第48話 俺は特別だからな

 屋敷に向かいながら、モーはコジロウに説明とも愚痴ともつかぬ話をした。


「つくしとれんげが会いたがってたぜ。コジロウはいつ来るのかってうるさいのよ。俺に聞かれても知らんっての。……おっと、言っとくが使いっ走りじゃねぇぞ。俺はあいつらのためにだな、一肌脱いでやったってわけよ」

「そうだったんですか。わざわざありがとうございます。でも、それなら遊びに来てくれればいいのに」


 コジロウがしっぽを揺らめかせると、モーは盛大な鼻息をついた。

「あいつらは外に出ないさ」

「どうしてです?」

「恐いんだとよ」

「恐い?」


 コジロウは初めて屋敷を訪れた日のことを思い起こした。

 つくしは、外から来たというコジロウを見て目を輝かせた。てっきり外が好きなのだとばかり思っていたのに。


「屋敷の連中は、外で酷い目に遭った奴ばかりだからな。
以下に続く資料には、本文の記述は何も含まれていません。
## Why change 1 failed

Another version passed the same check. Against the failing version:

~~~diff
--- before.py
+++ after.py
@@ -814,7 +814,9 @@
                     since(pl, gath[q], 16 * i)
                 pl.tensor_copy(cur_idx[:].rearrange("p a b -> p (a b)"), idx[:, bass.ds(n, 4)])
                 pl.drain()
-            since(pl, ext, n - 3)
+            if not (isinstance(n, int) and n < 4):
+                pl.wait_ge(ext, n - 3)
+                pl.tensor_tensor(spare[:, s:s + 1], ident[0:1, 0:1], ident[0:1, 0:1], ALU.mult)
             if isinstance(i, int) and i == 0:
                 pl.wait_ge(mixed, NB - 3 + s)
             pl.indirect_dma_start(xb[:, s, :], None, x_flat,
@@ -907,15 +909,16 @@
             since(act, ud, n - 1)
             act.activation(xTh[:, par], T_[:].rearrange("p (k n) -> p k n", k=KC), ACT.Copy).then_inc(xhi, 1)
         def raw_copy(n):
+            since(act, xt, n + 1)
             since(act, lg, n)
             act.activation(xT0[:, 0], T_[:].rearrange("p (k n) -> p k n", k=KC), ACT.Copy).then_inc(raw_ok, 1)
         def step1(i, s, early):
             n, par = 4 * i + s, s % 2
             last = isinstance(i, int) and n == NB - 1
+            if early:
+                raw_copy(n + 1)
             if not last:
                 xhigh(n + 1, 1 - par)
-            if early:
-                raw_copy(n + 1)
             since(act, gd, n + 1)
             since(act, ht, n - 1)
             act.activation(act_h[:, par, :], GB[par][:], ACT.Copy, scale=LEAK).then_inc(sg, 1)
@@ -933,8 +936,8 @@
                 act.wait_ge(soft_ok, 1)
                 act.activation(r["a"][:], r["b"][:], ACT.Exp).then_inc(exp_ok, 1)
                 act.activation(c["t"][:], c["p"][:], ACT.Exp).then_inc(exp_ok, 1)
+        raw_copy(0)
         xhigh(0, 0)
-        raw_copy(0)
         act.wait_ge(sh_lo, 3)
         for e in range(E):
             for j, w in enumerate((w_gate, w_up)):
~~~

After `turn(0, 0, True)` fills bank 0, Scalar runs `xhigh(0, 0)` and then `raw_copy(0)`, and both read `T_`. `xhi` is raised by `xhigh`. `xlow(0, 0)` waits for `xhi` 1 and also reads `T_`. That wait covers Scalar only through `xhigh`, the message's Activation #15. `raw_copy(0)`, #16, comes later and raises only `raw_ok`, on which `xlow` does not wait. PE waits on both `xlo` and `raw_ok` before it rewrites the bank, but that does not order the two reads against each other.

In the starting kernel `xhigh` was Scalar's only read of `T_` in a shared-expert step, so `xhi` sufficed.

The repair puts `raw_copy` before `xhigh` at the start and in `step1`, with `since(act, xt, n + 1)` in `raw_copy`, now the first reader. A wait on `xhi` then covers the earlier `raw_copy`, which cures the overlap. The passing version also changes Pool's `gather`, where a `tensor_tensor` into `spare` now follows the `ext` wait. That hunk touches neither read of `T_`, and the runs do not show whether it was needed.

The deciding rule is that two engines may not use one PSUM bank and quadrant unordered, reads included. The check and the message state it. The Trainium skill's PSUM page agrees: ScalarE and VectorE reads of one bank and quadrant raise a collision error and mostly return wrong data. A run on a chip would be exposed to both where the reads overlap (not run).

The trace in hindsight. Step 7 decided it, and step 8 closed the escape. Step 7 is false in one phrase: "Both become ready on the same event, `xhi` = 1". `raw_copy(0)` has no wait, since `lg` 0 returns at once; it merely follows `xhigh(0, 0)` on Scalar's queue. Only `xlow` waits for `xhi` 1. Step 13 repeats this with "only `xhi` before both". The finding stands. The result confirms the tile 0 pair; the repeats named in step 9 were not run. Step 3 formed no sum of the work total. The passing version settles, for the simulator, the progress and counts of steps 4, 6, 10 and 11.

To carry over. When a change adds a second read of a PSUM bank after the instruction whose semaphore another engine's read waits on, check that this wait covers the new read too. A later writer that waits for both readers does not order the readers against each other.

外が……いや、正確には人間だな。人間のいる外が恐いのさ」

「酷い目って……」

「人間に捨てられただの、餌を喰わせてもらえず飢え死しかけただの、暴力をふるわれただの、大きな音で脅されただの、しつこく追いかけ回されただの、言い出したらきりがねぇや。どうしてこう一方的なのかねぇ。まあ、そのおかげで今の屋敷に引き取られたわけだがな。結局、俺たちを酷い目に遭わせるのも人間だし、俺たちを救うのも人間なのさ」


 コジロウは言葉を失った。

 思い返してみると、確かにあの屋敷には痩せた猫や傷のある猫が多かった。れんげとつくしだって、コジロウよりもずいぶん小柄だ。

 彼女たちが辿ってきた運命を思うと、コジロウは胸が痛んだ。


「そういや、道に迷って帰れなくなった奴もいるぜ」

 モーはからかうようにコジロウを小突いた、つもりだったのだろうが、山のような巨体に押されてコジロウはよろめいた。


「モーさんは外に出るんですね」

 どうにか体勢を立て直しながらそう言うと、モーは自慢げにふふんと鼻を鳴らした。

「おう。俺は特別だからな」



 玄関先に到着するなり、モーは声を張り上げた。

「おーい、客だぜ!」

 四、五回ほど呼ぶと、家の中からこちらに近付いてくる足音が聞こえてきた。

 よしよし、とモーは呟き、くるりと巨体をひるがえした。


「また後でな」

「えっ……えっ?」


 コジロウが戸惑っているうちに、モーはさっさと姿をくらましてしまった。

 入れ違いになるように玄関の扉が開き、老女が顔を出す。


「あらあら、あなた確か、碁兵衛のお友達ね」

「先日はごちそうになりました」

 コジロウがそう言うと、彼女は不思議そうな顔をした。

「さっきのはあなたの声なの? モーにそっくりだったから驚いたわ」

「あれはモーさんですよ」

 コジロウはそう説明したが、彼女が理解をした様子はなかった。


「ごめんなさいね。今日のごはんはまだなのよ。でもよければ、中にお入りなさいな」

「はい。お邪魔します」

 コジロウはするりと家の中に入った。